Each line from the one containing "The low part came" through the final line of the records is to be repeated exactly, with no additions.

**Provided information**.
Start of Block
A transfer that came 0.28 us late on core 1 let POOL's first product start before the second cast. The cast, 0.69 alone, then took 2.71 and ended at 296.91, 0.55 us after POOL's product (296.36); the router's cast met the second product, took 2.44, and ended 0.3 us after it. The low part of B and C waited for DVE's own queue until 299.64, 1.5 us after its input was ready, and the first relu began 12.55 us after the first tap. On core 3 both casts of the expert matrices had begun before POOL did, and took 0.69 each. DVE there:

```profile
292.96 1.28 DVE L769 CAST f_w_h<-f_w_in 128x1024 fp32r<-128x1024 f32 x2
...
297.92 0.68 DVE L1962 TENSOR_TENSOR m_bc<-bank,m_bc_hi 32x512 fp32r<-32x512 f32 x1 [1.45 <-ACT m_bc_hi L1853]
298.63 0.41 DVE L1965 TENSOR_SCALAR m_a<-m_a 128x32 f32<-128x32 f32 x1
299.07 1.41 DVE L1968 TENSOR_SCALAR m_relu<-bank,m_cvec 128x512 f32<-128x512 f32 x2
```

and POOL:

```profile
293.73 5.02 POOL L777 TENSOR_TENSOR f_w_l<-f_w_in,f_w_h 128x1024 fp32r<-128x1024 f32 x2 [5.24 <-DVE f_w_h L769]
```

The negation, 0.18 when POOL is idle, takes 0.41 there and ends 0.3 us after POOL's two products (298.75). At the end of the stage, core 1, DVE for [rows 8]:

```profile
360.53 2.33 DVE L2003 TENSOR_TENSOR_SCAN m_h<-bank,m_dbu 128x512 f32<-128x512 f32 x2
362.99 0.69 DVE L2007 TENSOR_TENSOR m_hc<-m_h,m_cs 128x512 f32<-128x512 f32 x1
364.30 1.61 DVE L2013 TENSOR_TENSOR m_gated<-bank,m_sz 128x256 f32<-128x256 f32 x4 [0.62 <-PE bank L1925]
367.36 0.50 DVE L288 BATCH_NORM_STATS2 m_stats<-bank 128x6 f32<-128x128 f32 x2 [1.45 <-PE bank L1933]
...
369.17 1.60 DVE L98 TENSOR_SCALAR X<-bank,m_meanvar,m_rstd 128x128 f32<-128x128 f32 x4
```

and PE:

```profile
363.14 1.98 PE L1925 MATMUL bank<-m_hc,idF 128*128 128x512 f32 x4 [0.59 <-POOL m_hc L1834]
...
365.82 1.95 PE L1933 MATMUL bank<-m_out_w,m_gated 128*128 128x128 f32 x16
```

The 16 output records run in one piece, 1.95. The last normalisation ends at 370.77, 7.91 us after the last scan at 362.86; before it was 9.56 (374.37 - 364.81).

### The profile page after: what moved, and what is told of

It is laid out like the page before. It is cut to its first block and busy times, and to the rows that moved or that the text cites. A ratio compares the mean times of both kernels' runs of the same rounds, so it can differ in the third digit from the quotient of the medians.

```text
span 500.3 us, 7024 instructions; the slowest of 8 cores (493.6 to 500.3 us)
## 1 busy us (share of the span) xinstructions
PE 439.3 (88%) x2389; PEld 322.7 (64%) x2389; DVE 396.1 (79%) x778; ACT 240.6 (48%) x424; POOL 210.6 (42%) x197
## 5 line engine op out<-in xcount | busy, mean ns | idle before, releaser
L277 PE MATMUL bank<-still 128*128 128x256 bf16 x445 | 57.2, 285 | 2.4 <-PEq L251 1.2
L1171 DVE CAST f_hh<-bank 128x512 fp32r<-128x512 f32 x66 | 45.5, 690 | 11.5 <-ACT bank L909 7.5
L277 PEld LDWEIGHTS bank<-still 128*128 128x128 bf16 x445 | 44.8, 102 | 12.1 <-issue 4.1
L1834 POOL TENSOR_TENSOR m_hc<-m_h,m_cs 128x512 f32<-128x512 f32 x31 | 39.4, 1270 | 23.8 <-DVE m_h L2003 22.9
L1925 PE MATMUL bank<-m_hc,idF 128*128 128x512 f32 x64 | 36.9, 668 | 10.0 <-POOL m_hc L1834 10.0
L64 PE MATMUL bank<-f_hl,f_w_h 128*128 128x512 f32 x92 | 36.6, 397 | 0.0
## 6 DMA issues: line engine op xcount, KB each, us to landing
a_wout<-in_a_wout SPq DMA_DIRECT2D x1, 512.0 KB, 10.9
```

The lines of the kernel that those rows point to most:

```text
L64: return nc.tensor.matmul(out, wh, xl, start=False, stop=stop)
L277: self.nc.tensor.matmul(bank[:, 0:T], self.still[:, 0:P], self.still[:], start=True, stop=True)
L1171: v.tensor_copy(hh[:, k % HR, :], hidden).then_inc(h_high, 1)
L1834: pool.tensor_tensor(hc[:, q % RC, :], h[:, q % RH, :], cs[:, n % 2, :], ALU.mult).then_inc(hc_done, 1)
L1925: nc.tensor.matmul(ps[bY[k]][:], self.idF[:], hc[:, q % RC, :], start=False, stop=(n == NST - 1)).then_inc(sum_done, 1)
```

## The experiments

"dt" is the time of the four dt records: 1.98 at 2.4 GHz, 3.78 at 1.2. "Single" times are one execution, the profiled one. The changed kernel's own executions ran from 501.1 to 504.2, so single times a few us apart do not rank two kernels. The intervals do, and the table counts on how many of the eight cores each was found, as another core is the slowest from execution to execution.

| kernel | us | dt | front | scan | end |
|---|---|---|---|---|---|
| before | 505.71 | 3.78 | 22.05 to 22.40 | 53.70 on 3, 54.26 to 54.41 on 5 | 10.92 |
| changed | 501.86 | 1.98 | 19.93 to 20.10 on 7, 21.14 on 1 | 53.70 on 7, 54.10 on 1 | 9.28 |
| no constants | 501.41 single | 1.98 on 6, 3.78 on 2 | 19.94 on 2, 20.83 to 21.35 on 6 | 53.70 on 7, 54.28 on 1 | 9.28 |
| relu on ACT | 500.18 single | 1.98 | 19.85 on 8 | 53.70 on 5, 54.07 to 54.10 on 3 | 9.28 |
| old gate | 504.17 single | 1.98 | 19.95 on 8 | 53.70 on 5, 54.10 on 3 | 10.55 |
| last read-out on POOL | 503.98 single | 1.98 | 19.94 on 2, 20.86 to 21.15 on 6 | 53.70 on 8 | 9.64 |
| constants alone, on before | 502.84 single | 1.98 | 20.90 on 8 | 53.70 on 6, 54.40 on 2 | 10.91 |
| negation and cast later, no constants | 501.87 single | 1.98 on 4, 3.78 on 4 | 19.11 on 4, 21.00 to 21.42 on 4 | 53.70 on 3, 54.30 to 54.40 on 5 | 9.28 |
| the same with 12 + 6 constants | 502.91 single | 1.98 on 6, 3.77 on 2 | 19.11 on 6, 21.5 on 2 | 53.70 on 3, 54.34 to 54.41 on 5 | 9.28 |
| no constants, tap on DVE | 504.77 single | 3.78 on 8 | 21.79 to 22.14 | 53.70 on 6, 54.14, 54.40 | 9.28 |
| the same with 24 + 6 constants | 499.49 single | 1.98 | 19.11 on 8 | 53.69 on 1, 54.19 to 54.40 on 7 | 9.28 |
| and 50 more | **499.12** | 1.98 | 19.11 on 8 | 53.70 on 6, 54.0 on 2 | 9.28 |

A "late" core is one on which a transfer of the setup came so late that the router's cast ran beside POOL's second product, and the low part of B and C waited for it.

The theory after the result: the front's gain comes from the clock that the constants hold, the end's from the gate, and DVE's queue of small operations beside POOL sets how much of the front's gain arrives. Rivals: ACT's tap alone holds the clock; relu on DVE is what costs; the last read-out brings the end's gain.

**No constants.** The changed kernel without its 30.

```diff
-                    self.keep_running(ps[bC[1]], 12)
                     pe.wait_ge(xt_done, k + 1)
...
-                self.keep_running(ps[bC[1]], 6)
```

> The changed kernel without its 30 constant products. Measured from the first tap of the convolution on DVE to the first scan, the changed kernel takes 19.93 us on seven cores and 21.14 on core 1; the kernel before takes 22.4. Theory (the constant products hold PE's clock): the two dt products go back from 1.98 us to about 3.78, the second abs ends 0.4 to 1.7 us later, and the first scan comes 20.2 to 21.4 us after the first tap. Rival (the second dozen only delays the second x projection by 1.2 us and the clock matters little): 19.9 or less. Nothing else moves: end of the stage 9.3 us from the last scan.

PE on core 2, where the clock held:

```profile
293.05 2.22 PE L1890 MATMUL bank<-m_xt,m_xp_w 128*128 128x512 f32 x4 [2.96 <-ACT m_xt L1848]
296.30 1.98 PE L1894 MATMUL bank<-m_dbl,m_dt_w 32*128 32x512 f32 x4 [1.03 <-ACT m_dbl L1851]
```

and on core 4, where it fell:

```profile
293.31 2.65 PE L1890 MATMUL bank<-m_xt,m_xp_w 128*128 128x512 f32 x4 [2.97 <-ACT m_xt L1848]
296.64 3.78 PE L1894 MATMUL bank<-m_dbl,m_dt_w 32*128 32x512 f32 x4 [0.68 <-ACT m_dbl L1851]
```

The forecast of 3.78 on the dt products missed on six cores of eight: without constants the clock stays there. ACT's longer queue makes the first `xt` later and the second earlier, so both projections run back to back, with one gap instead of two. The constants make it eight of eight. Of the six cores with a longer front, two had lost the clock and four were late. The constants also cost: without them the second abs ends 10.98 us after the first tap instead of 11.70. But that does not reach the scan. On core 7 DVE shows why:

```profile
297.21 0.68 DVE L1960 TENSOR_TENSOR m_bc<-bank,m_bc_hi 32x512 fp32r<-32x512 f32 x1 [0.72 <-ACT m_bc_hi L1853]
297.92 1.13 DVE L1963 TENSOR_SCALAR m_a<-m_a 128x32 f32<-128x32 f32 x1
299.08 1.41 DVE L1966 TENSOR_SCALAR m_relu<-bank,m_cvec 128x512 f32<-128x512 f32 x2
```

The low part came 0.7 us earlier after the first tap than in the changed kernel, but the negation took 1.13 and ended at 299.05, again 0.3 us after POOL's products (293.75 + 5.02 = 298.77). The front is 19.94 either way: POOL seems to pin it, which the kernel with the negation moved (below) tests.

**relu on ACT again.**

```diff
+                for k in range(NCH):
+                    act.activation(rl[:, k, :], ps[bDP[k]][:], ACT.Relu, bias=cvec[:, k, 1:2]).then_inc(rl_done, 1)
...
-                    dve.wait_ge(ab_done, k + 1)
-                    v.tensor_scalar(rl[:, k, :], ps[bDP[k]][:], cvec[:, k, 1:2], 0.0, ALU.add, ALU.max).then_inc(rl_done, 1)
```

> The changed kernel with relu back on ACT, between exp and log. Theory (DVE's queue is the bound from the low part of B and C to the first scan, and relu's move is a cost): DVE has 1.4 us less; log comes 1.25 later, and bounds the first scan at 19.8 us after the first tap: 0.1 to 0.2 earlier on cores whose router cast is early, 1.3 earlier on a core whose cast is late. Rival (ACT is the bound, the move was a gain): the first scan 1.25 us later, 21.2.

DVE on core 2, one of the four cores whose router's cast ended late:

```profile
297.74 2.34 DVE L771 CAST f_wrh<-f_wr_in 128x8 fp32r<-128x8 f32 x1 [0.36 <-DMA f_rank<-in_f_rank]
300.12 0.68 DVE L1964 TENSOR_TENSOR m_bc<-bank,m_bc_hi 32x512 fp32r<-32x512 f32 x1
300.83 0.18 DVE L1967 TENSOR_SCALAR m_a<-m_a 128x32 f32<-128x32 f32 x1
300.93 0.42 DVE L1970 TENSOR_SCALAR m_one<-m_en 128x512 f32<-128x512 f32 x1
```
End of Block
**Exercise response**.
The low part came 0.7 us earlier after the first tap than in the changed kernel, but the negation took 1.13 and ended at 299.05, again 0.3 us after POOL's products (293.75 + 5.02 = 298.77). The front is 19.94 either way: POOL seems to pin it, which the kernel with the negation moved (below) tests.

**relu on ACT again.**

```diff
+                for k in range(NCH):
+                    act.activation(rl[:, k, :], ps[bDP[k]][:], ACT.Relu, bias=cvec[:, k, 1:2]).then_inc(rl_done, 1)
...
-                    dve.wait_ge(ab_done, k + 1)
-                    v.tensor_scalar(rl[:, k, :], ps[bDP[k]][:], cvec[:, k, 1:2], 0.0, ALU.add, ALU.max).then_inc(rl_done, 1)
```

> The changed kernel with relu back on ACT, between exp and log. Theory (DVE's queue is the bound from the low part of B and C to the first scan, and relu's move is a cost): DVE has 1.4 us less; log comes 1.25 later, and bounds the first scan at 19.8 us after the first tap: 0.1 to 0.2 earlier on cores whose router cast is early, 1.3 earlier on a core whose cast is late. Rival (ACT is the bound, the move was a gain): the first scan 1.25 us later, 21.2.

DVE on core 2, one of the four cores whose router's cast ended late:

```profile
297.74 2.34 DVE L771 CAST f_wrh<-f_wr_in 128x8 fp32r<-128x8 f32 x1 [0.36 <-DMA f_rank<-in_f_rank]
300.12 0.68 DVE L1964 TENSOR_TENSOR m_bc<-bank,m_bc_hi 32x512 fp32r<-32x512 f32 x1
300.83 0.18 DVE L1967 TENSOR_SCALAR m_a<-m_a 128x32 f32<-128x32 f32 x1
300.93 0.42 DVE L1970 TENSOR_SCALAR m_one<-m_en 128x512 f32<-128x512 f32 x1
```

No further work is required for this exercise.